Rajh wie auch Rebecca Kreidemeier und Jonathan Kühner sind drei Mitglieder des Jugendgemeinderates (JGR) in VS. Ein Sprachrohr für die hiesige Jugend. Und sie wollen vor allem eins: Themen wie Menstruation oder auch Mobbing, über das man ebenso wenig gern spricht, aus der Tabuzone holen.

Nicht jede Familie hat Geld für Tampons und Binden

Für Ersteres fordern die drei: kostenlose Menstruationsartikel auf den Mädchentoiletten der städtischen Schulen – so wie es sie etwa in Heidelberg oder Ravensburg gibt.

„Das Thema liegt uns auch deshalb am Herzen, weil es durchaus Familien gibt, bei denen das Geld für Tampons und Binden knapp ist. Weil es das monatliche Budget einfach nicht hergibt“, sagt Kreidemeier. „Gerade jetzt, wo alles teurer wird.“ Von „Periodenarmut“ Betroffene blieben dann im schlimmsten Fall der Schule fern.

Und für das zweite Herzensprojekt hat der Jugendgemeinderat auf Instagram eine Anti-Mobbing Kampagne gestartet, um gerade „auch jüngere Schüler zu sensibilisieren“, sagt Rajh.
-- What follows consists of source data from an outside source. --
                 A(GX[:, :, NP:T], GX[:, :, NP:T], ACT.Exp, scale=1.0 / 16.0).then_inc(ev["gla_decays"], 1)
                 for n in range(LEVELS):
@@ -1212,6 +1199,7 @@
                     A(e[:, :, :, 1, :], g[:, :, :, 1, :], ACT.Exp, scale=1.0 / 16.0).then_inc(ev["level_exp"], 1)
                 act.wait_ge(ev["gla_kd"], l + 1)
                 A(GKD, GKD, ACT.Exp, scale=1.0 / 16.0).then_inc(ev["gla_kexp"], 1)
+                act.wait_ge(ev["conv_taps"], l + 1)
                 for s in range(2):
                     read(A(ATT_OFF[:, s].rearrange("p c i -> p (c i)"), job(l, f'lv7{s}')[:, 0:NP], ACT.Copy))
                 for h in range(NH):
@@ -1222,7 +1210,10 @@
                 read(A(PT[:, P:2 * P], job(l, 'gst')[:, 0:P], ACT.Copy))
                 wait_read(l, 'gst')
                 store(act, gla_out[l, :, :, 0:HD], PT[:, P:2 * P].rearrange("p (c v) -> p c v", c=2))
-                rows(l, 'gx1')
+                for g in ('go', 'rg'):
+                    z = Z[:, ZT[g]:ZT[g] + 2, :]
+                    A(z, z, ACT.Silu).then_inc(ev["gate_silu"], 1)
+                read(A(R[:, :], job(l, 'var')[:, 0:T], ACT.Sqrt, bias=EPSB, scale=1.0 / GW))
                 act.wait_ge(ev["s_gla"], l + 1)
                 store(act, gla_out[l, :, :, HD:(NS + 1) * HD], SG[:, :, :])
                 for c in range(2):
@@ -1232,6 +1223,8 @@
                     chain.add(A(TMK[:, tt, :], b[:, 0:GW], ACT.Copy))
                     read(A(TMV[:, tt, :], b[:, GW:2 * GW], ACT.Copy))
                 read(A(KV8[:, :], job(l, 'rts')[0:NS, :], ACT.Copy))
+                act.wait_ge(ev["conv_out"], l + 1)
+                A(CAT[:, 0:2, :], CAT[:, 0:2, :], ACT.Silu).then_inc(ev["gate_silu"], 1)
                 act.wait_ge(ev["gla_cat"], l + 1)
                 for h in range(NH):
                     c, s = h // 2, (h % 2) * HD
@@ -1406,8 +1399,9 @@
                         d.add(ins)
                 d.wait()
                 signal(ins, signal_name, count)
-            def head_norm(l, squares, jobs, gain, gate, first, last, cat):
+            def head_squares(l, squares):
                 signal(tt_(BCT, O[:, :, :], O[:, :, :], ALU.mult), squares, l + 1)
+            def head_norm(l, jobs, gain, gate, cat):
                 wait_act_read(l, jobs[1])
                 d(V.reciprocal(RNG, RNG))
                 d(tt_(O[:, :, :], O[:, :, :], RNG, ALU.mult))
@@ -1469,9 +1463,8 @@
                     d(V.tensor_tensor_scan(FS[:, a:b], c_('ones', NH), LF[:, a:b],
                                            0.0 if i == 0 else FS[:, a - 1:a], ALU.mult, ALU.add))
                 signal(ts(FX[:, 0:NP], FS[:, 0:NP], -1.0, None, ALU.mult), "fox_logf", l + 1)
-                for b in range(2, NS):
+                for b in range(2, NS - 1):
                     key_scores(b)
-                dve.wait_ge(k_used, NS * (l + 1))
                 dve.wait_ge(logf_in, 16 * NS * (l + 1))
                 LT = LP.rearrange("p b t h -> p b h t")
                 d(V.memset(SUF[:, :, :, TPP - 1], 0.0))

Den Tätern nicht den Rücken stärken

Auch Workshops, also Anti-Mobbing Trainings, will der Jugendgemeinderat auf die Beine stellen. „Weil es auch darum geht, dass man den Tätern eben nicht den Rücken stärkt und dass man auch sich selbst in die Verantwortung nimmt.“

Menstruation und Mobbing. Auf den ersten Blick sind das typische Jugendthemen, die je nach Perspektive auch etwas trivial anmuten, obwohl sie das keineswegs sind.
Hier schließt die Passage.